10. A system for automatic generation of navigational elements, comprising:

a computing system comprising one or more processors, one or more memory devices storing a plurality of predetermined templates, and one or more network interfaces in communication with a computing device;

wherein the one or more processors are configured to:

receive, via the one or more network interfaces from the computing device, one or more documents for generation of navigational elements,

select a corresponding template for the one or more documents from the plurality of predetermined templates based on a metadata or a semantic context of the one or more documents,

instantiate a plurality of agents according to the selected template,

generate, using a first agent of the plurality of agents via a trained machine learning model, one or more navigation elements for the one or more documents based on the selected template,

modify, using a second agent of the plurality of agents, the one or more documents to include the generated one or more navigation elements, and

provide, via the one or more network interfaces to the computing device, the modified one or more documents.

11. (canceled)

12. The system of claim 10, wherein selection of the template is based on a metadata or a semantic context of the one or more documents.

13. The system of claim 12, wherein the one or more processors are further configured to extract metadata of the one or more documents.

14. The system of claim 13, wherein the one or more processors are further configured to instantiate a first agent configured to extract and analyze metadata or the semantic context of the one or more documents.

15. The system of claim 14, wherein the one or more processors are further configured to generate, using the first agent, a prompt for the trained machine learning model.

16. The system of claim 14, wherein the trained machine learning model is executed by a second agent instantiated by the computing system, different from the first agent.

17. The system of claim 10, wherein the one or more processors are further configured to insert one or more internal or external hyperlinks within a document of the one or more documents.

18. The system of claim 10, wherein the one or more processors are further configured to combine the one or more documents into a consolidated output document.

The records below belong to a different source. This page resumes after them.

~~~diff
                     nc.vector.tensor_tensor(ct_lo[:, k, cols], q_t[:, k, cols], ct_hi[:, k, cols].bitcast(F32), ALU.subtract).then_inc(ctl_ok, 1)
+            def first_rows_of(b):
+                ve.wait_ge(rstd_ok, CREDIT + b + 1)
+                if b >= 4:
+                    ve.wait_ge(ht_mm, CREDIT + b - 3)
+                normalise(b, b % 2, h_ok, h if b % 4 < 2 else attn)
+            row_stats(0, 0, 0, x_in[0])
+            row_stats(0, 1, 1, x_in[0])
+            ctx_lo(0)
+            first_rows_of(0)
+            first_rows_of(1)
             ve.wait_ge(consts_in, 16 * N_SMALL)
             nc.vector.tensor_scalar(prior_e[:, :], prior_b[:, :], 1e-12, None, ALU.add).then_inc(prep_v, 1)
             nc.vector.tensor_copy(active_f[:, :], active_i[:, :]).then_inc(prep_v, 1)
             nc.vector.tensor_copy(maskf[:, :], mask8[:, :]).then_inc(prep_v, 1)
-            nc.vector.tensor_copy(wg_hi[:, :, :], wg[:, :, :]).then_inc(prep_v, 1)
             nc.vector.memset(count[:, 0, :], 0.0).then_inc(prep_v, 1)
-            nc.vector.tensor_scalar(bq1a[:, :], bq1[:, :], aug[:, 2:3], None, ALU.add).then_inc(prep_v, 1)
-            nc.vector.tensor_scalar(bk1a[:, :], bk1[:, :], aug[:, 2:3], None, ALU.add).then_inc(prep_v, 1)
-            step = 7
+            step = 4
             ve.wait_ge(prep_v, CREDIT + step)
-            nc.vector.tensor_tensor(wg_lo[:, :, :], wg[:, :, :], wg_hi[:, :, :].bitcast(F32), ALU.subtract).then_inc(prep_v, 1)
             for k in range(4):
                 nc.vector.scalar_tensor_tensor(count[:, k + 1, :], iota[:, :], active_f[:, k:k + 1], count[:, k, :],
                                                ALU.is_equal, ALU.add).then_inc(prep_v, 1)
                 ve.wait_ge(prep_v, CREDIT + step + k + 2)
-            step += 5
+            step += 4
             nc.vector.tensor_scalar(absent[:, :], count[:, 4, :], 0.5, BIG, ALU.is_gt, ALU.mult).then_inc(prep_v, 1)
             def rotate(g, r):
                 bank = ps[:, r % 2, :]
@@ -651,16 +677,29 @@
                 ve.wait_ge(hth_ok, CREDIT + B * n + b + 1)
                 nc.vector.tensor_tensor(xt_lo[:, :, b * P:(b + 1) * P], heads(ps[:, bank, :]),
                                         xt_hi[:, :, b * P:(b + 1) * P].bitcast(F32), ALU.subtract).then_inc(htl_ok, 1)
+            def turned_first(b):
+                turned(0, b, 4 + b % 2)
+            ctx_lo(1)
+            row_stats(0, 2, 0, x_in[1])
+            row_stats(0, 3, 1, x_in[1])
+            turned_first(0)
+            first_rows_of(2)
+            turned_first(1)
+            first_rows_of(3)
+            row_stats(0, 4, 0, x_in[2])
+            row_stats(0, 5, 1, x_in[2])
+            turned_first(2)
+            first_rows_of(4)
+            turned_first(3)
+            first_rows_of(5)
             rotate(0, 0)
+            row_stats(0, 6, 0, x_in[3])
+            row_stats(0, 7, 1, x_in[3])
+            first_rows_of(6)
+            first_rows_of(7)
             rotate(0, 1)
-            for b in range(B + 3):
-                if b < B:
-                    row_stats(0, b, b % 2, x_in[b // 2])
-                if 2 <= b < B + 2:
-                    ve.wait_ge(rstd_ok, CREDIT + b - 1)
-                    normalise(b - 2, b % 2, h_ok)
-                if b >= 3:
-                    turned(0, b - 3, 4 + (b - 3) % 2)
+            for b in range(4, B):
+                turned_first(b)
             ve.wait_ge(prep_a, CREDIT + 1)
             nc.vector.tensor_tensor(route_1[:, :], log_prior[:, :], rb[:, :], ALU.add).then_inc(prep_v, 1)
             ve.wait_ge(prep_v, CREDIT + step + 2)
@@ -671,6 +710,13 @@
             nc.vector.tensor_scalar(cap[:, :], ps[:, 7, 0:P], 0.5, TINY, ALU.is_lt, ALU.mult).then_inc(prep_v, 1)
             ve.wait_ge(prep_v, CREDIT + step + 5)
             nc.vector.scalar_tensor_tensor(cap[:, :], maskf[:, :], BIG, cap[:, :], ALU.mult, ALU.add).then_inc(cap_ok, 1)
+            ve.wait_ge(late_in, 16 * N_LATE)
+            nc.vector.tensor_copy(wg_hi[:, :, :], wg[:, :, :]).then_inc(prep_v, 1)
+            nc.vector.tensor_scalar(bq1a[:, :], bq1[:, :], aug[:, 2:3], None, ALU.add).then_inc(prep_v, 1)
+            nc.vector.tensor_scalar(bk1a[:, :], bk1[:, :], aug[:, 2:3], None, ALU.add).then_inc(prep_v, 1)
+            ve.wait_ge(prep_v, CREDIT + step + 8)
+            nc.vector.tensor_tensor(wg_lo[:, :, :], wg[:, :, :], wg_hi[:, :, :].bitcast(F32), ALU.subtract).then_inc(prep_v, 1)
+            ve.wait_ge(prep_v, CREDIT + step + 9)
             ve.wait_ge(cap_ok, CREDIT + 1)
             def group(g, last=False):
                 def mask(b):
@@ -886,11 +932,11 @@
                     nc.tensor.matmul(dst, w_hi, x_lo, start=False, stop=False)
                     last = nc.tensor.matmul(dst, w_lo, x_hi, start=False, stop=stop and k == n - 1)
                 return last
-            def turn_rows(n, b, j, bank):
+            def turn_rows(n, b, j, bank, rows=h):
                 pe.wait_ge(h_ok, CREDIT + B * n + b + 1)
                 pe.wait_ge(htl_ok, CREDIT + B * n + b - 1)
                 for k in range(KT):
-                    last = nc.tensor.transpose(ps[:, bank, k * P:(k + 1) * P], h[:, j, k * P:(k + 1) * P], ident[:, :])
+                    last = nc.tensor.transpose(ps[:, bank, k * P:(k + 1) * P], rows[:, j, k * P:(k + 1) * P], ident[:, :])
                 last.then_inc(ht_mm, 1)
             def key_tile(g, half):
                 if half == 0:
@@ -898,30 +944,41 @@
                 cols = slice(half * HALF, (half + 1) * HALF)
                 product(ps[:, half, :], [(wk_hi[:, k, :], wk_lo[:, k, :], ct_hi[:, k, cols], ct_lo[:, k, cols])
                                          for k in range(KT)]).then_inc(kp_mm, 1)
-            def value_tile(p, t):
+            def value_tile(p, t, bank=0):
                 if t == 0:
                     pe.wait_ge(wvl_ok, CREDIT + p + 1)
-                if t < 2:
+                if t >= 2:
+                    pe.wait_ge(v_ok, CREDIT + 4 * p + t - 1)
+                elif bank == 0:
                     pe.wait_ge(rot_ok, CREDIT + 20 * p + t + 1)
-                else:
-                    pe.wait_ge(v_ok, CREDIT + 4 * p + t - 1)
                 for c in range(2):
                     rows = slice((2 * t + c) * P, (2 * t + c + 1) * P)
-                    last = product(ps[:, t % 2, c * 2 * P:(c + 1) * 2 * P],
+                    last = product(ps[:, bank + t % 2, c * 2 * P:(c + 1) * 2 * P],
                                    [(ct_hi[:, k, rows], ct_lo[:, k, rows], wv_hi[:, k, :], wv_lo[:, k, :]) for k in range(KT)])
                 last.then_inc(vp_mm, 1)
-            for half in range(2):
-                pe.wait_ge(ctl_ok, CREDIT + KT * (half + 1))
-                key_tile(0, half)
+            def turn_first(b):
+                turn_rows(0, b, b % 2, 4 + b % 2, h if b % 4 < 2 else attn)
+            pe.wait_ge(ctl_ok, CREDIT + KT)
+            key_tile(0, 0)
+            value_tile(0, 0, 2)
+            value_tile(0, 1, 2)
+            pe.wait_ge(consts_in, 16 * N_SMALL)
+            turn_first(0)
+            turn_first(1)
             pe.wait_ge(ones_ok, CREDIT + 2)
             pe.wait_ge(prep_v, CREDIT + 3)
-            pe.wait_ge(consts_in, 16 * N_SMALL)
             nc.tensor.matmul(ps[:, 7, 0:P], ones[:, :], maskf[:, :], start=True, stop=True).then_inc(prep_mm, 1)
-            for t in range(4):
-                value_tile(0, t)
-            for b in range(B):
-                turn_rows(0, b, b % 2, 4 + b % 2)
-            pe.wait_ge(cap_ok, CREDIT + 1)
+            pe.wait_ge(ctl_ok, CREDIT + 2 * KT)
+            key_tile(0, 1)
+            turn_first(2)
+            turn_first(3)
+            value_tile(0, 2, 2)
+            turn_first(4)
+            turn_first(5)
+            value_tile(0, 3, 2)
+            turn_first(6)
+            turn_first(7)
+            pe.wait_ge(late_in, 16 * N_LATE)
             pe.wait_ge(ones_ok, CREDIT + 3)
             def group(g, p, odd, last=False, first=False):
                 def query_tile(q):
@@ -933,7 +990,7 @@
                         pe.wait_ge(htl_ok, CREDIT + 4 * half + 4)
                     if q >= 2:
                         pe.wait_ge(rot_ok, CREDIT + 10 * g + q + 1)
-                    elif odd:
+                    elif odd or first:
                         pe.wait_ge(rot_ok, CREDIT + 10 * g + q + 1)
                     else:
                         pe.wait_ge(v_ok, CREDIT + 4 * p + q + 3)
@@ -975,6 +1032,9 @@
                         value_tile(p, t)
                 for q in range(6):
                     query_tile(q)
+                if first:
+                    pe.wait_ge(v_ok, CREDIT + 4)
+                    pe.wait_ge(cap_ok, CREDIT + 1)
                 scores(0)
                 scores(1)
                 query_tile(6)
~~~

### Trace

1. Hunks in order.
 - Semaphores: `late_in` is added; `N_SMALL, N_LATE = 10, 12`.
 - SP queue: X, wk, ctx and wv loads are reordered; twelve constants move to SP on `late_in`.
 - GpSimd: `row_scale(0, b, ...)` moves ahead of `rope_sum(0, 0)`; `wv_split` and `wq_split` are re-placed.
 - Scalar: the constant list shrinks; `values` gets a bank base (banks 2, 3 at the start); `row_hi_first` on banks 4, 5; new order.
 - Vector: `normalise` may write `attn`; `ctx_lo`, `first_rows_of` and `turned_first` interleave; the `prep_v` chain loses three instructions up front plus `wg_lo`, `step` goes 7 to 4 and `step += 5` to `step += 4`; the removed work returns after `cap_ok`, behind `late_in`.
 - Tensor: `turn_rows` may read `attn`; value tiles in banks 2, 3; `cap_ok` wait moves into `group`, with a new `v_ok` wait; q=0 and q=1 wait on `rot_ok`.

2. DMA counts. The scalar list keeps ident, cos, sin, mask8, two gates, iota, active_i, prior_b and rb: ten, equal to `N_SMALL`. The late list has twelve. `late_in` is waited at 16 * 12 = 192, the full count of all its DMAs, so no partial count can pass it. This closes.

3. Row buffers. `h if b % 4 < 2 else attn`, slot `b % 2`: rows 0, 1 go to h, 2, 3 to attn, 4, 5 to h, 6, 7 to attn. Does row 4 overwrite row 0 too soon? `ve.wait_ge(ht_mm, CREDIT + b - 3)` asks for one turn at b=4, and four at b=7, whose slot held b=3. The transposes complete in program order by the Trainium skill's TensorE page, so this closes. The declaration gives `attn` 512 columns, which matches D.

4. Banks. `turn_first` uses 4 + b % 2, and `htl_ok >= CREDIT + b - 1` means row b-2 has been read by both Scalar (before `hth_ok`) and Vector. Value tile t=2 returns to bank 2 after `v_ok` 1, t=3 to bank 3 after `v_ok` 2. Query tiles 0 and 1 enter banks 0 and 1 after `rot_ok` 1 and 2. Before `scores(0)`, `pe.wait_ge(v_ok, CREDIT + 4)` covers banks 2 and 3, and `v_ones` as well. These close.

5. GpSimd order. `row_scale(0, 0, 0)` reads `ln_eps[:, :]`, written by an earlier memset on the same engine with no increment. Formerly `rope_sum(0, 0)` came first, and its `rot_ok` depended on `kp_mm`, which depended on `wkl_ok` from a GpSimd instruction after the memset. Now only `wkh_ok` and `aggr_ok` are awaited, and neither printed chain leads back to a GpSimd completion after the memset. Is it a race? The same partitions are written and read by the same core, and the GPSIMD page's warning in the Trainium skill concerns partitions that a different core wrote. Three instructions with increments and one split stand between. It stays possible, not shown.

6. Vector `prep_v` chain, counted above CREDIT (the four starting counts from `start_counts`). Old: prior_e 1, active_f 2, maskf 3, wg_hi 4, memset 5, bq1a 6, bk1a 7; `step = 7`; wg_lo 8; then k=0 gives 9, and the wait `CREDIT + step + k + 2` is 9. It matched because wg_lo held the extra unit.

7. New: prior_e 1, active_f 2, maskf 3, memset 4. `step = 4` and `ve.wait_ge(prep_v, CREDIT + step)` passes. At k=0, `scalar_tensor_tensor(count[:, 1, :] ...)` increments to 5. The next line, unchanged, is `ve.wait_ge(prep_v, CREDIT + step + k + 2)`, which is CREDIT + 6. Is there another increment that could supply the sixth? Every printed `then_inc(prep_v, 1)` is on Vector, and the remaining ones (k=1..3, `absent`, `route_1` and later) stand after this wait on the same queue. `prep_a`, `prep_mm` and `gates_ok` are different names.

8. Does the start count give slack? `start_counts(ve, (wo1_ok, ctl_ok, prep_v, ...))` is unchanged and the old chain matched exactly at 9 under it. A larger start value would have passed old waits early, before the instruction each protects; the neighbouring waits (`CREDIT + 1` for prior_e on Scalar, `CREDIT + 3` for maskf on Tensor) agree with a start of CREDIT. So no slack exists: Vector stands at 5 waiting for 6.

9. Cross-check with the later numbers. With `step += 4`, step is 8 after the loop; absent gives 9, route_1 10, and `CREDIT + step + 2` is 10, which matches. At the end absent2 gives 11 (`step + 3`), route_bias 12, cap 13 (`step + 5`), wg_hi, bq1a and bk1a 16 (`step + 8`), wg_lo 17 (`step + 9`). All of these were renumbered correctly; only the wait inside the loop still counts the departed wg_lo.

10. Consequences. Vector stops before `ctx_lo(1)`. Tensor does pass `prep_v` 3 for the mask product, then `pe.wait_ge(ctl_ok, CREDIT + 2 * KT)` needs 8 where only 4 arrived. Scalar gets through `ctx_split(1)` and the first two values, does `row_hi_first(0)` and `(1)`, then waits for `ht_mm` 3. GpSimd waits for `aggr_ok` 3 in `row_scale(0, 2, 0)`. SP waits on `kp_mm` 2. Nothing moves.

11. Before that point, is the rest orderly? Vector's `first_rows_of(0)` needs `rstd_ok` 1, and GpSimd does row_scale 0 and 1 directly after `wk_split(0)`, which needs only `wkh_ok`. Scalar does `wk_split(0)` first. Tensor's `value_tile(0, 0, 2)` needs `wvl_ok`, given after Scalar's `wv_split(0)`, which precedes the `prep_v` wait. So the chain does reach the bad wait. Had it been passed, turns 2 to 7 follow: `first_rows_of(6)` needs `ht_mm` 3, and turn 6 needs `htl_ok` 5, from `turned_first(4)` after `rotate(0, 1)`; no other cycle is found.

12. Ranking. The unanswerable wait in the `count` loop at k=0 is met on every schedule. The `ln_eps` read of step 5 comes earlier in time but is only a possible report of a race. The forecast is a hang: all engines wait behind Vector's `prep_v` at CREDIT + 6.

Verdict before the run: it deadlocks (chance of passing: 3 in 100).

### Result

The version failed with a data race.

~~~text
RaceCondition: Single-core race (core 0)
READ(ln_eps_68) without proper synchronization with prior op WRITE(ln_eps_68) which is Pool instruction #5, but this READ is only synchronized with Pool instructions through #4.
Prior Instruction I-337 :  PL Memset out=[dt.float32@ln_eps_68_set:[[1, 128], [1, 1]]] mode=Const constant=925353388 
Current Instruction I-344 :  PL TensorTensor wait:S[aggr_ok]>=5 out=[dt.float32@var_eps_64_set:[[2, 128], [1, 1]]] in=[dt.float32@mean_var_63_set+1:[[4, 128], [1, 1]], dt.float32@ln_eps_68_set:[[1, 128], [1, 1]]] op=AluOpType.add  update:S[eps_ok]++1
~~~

19. A data processing system for a computer memory, comprising:

means for configuring said memory according to a deployable task pipeline, wherein the deployable task pipeline comprises:

a first execution agent including a data parser to analyze metadata and content of one or more source documents lacking navigational elements and generate a prompt for a trained machine learning model based on the metadata and content;

a second execution agent configured to receive the prompt and content of the one or more source documents and generate one or more navigational elements comprising internal or external hyperlinks using the trained machine learning model; and

a third execution agent configured to combine the generated one or more navigational elements and content of the one or more source documents into a consolidated output document comprising the one or more internal or external hyperlinks.

20. The data processing system of claim 19, wherein the deployable task pipeline further comprises a fourth execution agent configured to receive the generated one or more navigational elements from the second execution agent, apply one or more filters selected based on the metadata, and generate a prompt for a trained machine learning model of the third execution agent to combine the generated one or more navigational elements and content of the one or more source documents.

21. The data processing system of claim 20, wherein the first execution agent is configured to generate the prompt for a first trained machine learning model; and wherein the fourth execution agent is configured to generate the prompt for a second trained machine learning model, different from the first trained machine learning model.

22. The data processing system of claim 19, wherein the means for configuring said memory further comprises means for selecting the first execution agent, second execution agent, and third execution agent from a plurality of execution agents based on the one or more source documents.